I started this project on 10/10/24 following a Project Pitching event at my University (UCSB), in preparation to this project I earned a certificate in course called
Computer Vision for Data Scientists on LinkedIn Learning and combined with prior experience from projects in the past (check out https://jaekop.me wink wink)
I was able to develop a basic model that has been developed over the course of this month.
My original idea for this project was a very simple model that consisted of 4 files .
- collect.py
- Basically used a live camera (cv2) to take n amount of photos and created m amount of folders. It started off very simple with 720p quality and about 100 images for all of the signs
- create_dataset.py
- The original idea of this file was to process each image using mediapipe's hand landmark detection. Then sort through every image of each folder and create a pickle file to organize the model data.
And to apply filters to help process the data in a more isolated way to the hand.
- train_class.py
- Originally I trained the pickle data on a Random Forest classifier, a more easy and general usage classifier. The models are trained using train_test_split with stratify to handle class balance.
- inf_clas.py
- This basically just ran the model and created the hand landmarks and other stuff. It had the dictionary that turned the folder number it detected into each given sign.
Begin of Change Log
I ran into the issue of overfitting, I mean it was bound to happen with images that didn't vary much since I recorded them live. It would read a flat hand as a finger gun, it had a lot to do with the landmark detection of mediapipe but I didn't really diagnose that until much later. So then I did some tweaking to min_samples_split and max_depth and some parameters to the RandomForest classifier and it helped a bit but not that much. I started pondering about making some changes to the mediapipe and changed the min_detection_confidence to extremely low numbers to no avail.
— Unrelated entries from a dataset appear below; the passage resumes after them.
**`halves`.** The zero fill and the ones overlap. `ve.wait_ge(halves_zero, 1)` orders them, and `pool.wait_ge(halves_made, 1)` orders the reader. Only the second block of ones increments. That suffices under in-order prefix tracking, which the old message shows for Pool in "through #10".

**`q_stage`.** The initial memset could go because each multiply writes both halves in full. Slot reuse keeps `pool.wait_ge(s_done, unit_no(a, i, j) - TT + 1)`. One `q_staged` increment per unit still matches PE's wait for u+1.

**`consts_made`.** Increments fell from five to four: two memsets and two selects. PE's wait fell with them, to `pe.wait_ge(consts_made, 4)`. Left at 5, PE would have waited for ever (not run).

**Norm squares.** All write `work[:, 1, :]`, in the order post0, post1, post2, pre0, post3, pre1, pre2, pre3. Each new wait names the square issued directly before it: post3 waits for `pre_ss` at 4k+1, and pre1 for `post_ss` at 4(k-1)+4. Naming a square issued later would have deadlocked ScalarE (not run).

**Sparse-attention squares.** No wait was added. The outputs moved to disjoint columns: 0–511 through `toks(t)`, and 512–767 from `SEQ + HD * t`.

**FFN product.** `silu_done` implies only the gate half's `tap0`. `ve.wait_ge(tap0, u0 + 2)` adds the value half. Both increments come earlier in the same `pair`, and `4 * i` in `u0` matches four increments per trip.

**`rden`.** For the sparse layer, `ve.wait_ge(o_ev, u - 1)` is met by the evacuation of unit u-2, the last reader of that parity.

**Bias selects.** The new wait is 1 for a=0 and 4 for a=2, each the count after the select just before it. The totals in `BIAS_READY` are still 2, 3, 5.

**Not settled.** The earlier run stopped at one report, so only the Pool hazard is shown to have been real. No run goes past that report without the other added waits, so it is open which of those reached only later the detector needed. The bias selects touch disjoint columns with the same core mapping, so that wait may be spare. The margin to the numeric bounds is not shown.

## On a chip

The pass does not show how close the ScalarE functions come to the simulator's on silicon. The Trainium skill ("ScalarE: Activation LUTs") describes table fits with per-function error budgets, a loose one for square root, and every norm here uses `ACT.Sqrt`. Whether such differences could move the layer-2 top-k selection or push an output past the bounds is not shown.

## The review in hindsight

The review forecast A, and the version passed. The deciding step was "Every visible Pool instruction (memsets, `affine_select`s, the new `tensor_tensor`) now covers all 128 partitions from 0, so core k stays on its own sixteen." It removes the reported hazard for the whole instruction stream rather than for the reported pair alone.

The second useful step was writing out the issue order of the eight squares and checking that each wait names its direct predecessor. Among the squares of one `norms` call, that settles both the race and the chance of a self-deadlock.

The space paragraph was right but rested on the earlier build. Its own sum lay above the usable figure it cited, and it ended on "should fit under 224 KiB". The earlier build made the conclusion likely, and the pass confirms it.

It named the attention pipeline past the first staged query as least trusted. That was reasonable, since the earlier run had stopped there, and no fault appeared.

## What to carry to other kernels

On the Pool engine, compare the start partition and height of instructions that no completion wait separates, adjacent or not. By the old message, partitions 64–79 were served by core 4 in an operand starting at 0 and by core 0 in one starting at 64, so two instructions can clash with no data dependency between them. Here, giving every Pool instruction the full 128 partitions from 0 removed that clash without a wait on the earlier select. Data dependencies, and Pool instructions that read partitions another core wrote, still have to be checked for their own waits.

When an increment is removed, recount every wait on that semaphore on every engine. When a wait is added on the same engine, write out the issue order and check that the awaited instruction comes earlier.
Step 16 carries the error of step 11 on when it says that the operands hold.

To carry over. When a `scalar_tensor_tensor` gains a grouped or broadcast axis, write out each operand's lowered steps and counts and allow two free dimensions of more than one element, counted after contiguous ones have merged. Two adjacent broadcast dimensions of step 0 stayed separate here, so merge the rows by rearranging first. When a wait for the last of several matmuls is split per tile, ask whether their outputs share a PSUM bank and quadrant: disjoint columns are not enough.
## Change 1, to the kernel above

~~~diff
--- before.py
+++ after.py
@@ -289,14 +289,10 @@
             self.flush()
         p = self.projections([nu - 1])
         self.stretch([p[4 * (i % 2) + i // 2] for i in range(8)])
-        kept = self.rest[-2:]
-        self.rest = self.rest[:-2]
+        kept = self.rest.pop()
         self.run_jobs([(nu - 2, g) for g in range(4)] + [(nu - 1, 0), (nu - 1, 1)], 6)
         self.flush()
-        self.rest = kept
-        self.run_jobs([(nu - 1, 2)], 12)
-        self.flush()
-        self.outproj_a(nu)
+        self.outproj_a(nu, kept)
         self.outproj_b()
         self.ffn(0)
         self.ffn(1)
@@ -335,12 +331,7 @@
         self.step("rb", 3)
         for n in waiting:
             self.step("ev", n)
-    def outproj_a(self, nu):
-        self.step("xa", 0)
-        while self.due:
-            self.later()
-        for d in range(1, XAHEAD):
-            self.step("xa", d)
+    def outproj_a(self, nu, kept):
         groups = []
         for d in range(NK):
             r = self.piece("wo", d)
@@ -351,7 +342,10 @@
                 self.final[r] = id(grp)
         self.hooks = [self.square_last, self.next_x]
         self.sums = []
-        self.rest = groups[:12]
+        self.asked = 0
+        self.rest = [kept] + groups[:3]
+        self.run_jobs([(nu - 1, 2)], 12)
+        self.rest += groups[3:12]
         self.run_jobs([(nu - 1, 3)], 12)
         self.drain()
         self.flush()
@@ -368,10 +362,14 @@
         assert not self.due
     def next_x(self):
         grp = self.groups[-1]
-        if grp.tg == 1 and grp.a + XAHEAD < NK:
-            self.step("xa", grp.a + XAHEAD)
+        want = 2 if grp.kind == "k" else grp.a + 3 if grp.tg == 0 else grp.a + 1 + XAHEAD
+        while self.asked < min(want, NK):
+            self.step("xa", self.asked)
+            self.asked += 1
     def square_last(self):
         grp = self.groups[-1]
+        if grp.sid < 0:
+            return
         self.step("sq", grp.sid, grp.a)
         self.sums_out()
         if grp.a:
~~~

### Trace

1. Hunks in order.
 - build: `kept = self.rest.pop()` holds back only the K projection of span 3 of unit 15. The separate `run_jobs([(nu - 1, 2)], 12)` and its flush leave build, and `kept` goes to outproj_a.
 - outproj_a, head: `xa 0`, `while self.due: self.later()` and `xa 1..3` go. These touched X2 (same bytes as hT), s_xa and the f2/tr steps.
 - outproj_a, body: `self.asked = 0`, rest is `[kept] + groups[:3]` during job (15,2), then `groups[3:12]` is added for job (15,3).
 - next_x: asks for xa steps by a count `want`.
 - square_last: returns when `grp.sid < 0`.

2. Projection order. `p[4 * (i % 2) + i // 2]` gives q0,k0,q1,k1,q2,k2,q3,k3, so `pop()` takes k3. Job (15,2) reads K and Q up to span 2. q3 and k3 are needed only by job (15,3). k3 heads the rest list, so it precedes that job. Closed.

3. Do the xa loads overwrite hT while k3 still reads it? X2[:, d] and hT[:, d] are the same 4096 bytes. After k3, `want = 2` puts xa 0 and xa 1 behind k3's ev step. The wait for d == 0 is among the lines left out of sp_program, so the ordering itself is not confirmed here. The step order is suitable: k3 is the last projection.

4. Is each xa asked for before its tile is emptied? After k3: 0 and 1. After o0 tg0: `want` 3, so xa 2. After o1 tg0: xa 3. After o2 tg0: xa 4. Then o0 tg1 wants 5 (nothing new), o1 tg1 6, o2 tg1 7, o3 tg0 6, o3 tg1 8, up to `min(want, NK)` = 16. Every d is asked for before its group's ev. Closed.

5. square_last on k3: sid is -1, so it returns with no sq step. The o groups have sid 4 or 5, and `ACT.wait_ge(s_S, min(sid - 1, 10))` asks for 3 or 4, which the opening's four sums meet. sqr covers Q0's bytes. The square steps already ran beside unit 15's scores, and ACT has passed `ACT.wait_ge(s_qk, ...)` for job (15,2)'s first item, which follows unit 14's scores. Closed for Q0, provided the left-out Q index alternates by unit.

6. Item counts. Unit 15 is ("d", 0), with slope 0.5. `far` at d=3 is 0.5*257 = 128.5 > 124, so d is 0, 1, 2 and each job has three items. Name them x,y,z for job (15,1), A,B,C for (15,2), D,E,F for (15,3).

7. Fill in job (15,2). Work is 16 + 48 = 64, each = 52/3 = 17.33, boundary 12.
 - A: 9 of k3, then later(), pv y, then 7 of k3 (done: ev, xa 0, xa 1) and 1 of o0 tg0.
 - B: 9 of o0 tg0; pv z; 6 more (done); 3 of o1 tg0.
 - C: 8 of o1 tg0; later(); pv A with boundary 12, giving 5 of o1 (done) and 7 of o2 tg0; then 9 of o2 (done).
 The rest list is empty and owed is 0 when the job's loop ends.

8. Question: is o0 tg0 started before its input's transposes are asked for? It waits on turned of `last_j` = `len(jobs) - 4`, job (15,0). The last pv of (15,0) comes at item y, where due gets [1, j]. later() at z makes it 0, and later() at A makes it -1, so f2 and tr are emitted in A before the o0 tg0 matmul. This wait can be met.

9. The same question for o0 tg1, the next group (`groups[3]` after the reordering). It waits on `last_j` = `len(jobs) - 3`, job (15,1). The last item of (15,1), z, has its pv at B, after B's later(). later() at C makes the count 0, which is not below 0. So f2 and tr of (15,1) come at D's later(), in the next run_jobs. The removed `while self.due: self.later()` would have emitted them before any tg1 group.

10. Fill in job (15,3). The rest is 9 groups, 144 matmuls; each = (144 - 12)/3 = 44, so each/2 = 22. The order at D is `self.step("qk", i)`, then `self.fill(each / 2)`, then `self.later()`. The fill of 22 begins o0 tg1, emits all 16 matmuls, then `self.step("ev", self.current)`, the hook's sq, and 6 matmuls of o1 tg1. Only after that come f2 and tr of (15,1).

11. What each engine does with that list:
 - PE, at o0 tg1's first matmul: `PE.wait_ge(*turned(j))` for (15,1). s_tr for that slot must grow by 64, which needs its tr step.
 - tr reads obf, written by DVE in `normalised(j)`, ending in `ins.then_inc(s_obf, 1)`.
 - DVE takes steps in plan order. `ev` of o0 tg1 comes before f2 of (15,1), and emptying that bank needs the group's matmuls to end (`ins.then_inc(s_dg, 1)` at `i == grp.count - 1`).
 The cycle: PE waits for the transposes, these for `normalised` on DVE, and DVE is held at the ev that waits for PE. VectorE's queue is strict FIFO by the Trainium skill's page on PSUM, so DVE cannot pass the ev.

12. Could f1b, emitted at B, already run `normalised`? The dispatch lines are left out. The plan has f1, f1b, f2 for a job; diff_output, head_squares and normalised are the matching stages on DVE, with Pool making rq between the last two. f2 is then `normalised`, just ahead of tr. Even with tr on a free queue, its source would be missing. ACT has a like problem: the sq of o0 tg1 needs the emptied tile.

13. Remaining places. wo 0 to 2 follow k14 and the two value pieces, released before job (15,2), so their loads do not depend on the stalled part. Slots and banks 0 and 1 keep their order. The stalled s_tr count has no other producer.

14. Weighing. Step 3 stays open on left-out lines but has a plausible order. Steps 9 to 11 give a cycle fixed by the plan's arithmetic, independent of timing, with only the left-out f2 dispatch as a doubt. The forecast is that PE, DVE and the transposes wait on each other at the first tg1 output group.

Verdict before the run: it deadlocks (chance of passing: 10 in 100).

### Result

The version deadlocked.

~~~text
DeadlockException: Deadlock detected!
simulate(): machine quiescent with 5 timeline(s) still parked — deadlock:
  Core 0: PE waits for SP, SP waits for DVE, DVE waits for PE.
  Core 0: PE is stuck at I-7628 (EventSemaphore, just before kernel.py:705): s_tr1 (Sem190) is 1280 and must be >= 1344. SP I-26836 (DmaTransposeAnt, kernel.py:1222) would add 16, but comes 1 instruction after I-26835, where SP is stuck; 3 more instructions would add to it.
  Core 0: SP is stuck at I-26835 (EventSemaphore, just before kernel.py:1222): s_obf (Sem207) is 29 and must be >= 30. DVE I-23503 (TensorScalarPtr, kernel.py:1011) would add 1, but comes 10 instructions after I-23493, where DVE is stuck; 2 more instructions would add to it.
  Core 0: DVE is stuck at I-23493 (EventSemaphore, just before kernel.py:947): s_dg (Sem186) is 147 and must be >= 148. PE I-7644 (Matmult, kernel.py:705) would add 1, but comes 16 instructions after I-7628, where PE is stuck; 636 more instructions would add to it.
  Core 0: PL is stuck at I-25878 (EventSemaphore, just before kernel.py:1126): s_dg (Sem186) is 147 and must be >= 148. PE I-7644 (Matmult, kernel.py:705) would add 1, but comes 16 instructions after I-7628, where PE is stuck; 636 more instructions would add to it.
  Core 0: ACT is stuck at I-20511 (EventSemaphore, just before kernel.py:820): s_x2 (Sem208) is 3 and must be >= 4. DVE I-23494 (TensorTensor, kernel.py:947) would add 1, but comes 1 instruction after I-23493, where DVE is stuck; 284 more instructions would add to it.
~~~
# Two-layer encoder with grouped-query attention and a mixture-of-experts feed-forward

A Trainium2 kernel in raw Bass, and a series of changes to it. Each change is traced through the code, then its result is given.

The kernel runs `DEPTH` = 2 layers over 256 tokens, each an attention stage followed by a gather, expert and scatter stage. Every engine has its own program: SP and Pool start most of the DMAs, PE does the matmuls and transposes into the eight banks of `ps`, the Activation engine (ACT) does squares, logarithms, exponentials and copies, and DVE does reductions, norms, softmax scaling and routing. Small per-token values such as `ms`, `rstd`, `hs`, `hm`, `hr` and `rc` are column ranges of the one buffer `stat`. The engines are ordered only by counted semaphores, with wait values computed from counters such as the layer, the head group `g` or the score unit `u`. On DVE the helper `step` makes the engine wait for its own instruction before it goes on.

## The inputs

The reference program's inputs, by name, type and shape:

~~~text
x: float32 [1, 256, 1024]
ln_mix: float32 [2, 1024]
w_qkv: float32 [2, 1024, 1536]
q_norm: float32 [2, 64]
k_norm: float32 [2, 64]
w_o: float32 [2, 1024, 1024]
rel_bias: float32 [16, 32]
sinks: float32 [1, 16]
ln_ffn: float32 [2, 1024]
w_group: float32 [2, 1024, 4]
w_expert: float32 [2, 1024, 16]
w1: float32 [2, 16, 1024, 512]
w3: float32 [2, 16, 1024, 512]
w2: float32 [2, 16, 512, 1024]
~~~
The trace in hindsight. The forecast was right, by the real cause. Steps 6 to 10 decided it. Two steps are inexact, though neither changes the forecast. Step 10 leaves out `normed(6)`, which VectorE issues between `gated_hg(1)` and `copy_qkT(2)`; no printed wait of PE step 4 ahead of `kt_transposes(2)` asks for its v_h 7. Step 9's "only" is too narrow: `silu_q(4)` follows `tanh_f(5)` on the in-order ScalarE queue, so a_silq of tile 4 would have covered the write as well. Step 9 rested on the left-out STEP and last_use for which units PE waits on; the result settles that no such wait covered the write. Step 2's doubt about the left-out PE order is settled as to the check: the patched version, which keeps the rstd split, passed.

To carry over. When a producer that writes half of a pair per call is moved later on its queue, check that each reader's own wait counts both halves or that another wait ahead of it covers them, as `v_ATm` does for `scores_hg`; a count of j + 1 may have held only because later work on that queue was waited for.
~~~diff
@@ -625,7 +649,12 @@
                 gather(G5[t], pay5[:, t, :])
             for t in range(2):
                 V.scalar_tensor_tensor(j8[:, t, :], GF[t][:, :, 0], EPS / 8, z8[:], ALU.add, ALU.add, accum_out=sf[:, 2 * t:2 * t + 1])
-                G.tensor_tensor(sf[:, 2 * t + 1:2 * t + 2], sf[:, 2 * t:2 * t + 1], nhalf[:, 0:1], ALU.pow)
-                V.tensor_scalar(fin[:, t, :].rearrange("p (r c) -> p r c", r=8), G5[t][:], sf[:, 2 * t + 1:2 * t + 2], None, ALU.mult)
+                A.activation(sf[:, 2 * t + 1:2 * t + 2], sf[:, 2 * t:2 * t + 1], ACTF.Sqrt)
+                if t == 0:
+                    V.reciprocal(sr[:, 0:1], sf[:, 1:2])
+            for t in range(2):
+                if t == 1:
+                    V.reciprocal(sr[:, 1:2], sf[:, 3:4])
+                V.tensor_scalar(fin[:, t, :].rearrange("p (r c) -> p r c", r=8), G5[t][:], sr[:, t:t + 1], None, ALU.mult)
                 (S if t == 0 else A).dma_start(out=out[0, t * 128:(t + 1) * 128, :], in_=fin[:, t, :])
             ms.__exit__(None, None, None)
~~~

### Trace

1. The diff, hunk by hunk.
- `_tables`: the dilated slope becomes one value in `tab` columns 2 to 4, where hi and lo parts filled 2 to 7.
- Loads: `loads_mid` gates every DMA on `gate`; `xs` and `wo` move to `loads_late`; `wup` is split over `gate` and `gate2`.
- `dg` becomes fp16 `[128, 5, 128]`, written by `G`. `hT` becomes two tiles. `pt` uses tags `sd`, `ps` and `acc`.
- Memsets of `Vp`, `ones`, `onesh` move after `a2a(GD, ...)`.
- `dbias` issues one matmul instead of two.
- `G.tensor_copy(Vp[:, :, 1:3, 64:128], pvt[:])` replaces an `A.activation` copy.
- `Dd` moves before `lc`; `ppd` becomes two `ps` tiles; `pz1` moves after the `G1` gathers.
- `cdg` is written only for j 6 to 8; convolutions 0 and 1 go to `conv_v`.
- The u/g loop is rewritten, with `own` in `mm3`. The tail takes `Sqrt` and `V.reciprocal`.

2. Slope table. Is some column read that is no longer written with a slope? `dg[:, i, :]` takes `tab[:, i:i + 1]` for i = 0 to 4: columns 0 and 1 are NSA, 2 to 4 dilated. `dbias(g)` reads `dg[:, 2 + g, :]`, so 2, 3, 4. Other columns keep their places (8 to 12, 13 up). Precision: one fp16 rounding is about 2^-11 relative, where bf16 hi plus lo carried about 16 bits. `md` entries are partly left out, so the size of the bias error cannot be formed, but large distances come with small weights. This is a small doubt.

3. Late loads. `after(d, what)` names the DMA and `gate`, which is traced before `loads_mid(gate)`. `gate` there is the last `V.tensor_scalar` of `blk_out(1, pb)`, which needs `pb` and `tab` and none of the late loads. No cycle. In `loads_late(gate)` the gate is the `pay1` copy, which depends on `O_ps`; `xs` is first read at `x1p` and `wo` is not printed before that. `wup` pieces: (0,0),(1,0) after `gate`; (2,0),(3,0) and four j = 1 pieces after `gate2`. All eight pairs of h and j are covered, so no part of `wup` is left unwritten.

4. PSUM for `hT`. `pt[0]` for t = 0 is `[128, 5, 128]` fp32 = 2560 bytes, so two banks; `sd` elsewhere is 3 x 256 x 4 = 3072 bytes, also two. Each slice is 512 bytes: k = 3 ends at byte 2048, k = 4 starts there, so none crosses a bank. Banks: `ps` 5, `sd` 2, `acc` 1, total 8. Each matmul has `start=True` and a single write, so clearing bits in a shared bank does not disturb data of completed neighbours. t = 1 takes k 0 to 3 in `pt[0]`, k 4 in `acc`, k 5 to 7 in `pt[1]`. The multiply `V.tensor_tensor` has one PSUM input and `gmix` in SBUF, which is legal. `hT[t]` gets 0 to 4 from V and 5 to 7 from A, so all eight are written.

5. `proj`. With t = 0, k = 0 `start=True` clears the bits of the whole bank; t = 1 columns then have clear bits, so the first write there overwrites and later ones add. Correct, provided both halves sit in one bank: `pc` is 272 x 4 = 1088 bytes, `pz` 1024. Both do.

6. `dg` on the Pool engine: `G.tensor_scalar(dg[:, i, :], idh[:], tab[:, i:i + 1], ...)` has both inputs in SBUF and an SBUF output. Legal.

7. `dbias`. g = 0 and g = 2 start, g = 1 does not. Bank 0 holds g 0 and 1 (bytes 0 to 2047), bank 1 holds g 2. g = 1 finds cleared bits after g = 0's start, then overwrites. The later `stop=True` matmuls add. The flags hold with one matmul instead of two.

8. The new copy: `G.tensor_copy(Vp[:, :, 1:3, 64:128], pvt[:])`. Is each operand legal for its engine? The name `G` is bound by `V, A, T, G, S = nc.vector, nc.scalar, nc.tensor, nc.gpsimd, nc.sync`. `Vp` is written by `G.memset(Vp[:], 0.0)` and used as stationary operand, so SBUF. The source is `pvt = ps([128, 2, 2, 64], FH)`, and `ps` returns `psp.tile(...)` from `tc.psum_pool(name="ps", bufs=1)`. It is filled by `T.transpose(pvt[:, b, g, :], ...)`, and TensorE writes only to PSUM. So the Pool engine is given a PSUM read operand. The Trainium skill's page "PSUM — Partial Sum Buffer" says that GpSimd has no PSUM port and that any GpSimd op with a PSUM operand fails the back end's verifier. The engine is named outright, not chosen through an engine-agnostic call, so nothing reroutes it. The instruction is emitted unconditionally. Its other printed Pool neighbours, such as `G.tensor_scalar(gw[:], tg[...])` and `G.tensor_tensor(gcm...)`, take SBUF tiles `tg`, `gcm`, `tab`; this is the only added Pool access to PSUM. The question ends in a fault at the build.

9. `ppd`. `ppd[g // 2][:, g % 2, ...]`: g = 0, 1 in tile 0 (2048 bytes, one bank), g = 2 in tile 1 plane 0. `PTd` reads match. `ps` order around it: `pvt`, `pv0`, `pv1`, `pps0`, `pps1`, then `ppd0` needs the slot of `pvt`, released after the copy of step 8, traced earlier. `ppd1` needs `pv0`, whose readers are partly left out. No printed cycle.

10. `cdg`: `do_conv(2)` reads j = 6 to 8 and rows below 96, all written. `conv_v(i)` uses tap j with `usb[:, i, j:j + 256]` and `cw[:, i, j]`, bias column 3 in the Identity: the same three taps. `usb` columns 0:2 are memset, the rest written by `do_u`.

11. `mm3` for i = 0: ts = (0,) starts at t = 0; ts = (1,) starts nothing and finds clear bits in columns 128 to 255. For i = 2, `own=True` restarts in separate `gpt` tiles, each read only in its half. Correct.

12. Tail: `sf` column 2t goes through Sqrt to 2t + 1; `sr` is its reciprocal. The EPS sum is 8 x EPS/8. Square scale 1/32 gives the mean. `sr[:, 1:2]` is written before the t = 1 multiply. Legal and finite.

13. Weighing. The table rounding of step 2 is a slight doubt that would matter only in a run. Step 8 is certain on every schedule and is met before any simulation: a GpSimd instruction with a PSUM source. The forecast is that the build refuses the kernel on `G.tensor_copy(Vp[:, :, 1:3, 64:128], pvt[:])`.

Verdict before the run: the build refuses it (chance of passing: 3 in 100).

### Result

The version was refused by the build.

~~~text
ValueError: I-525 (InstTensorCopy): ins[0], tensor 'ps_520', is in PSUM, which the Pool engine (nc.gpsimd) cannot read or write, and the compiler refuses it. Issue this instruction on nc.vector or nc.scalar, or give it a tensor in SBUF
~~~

I decided to change the classifier, to change RandomForest to a classifier more built for real-time detection. The YOLO series, I decided to pick a bit older and well documented version for troubleshooting reasons: being YOLOv5. Meaning I have to change the way I collected data from pickle to annotations with val and label folders. and to download the model I chose a smaller one or yolov5s.pt since I'm only detecting 12 handsigns. But I had many issues detecting just the hands so I made some changes to the yolov5's train.py and other files that control how the classifier is trained. I edited what it recognizes and made some tweaks to collect.py to focus more on the hands and infer less patterns in the background. And then I finally realized that it was the hand-tracking of mediapipe that was not detecting the overlapping that many of these handsigns have. I decided to use the general pattern recognition of YOLOv5 instead of depending on the landmarks of mediapipe that were ultimately not capable of handling the complexities of overlapping hands. After messing around with the datasets, I realized that the quality of data I had was very bad, meaning I was to add more variance through color filters and start using Roboflow which is a website that allows me to create annotations for the YOLOv5 model to learn from. Since I adapted the use of Roboflow my process was streamlined so heavily I didn't even need half of the python files anymore. I also tweaked the collect.py to rotate images randomly 15 degrees clockwise and counterclockwise and randomized the hue. Also made it screenshot every 5 frames to try to counter overfitting. As of 11/7/24 I got my program to run for the very first time and perform jutsu's. I still face the issue of recognizing handsigns that are sort of similar. Especially Ram and Tiger, Dragon and Rat, and lastly Ox, Hare, and Dog for some reason. I need to diversify data especially with different shirts and skin tones. AS OF 12/8/2024 I GOT FLASK TO BE ABLE TO DISPLAY MY MODEL ON MY LOCAL MACHINE WOOHOO!